The Evolving Regulatory Landscape
Facing this growing set of regulations, while crucial, is a massive undertaking and it’s certainly not cheap.
For example, if companies are found out of compliance with GDPR, they are looking at penalties upward of 4% of annual global revenue. To put that percentage in perspective, of the 12 major fines handed down since the GDPR took effect in May 2018, that equates to $359 million spent on fines. That is not a small number.
There is also the cost to comply — something virtually all companies face today in some shape or form if they do business on a global basis. For CCPA alone, the initial estimates for getting California businesses into compliance is estimated at around $55 billion, according to the California Department of Justice. And that’s just to comply with one regulation.

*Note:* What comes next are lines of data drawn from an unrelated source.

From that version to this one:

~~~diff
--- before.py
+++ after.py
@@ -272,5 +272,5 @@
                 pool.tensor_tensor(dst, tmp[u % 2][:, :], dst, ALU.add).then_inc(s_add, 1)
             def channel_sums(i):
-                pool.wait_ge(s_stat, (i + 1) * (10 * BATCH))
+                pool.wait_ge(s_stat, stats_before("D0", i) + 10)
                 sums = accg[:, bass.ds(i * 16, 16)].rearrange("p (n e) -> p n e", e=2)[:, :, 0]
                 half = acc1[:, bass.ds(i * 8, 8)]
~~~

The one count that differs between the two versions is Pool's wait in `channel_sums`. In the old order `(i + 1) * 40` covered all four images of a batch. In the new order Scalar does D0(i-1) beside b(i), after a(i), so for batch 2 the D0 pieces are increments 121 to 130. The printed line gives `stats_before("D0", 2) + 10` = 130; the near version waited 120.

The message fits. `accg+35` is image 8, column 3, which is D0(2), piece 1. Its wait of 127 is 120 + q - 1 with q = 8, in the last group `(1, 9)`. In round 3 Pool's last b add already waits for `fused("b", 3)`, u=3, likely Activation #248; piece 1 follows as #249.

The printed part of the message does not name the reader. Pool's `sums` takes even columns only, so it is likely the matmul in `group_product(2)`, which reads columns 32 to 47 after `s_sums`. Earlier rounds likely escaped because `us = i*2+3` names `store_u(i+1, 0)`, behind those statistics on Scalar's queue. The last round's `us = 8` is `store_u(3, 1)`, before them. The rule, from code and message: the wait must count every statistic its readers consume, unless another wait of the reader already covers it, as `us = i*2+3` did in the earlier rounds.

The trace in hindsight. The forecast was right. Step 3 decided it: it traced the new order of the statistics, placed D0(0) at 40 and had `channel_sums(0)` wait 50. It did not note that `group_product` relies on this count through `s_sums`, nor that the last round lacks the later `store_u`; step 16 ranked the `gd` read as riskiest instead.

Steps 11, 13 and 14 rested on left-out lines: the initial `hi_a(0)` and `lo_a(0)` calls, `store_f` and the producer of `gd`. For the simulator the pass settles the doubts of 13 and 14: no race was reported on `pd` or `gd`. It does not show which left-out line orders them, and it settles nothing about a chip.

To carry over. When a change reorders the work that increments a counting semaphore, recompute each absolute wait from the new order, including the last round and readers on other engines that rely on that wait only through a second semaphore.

The reality is that compliance is expensive but not as expensive as being caught out of compliance. This double-edged sword is unfortunate but it is the world we live in today. So, how should companies navigate in today’s business world to ensure the privacy rights of their customers (and employees) are protected without missing the mark on any one of these regulatory requirements?
“General” Data Protection
A lot of companies are approaching the notion of data privacy in a one-off fashion, addressing various privacy regulations separately from each other. But today, taking that one-by-one approach is not only extremely laborious and taxing on every aspect of the business, it is needless. If we take a step back and ask “What is the lowest common denominator across all these?” the answer is really about knowing what data you actually have and putting the right controls in place to ensure you can properly safeguard it.

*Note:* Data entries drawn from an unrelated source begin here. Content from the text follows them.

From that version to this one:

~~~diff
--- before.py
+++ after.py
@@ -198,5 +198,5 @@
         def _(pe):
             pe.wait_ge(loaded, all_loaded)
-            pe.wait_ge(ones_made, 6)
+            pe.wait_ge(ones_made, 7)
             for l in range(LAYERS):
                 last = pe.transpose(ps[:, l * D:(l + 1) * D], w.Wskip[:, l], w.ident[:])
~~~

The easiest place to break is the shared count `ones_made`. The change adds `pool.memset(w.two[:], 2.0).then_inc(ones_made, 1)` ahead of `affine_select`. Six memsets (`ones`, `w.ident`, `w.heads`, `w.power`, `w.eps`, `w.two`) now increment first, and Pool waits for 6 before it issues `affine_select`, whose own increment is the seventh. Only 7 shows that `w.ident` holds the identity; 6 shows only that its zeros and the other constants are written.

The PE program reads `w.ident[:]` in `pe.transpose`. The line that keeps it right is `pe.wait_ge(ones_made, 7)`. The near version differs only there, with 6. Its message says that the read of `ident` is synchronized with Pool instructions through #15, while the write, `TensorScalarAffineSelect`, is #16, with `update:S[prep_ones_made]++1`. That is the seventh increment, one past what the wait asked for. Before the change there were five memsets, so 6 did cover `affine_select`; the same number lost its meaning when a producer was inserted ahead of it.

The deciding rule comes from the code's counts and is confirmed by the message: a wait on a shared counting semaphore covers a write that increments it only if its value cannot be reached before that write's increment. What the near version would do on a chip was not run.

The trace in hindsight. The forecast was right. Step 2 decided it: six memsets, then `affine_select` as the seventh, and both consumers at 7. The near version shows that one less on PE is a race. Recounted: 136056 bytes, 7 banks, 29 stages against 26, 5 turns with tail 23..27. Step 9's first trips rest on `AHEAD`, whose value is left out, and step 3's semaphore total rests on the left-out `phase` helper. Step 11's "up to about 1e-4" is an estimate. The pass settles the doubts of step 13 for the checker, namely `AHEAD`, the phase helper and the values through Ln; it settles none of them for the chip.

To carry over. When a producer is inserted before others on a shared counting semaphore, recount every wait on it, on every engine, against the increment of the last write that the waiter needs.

Taking this “common denominator” approach can free up a lot of time, energy, and resources dedicated to data privacy efforts across the board.
Consider these fundamental practices:
1. Identify your sensitive data. This information is often stored across systems, databases, and file stores (think Box, SharePoint, etc.). Knowing what sensitive data you have and where it’s stored is a key first step.
2. Know who has access. Getting a clear picture of who has access and ensuring that only the right people who “should” have access actually do is your next key step to protecting your customer’s information.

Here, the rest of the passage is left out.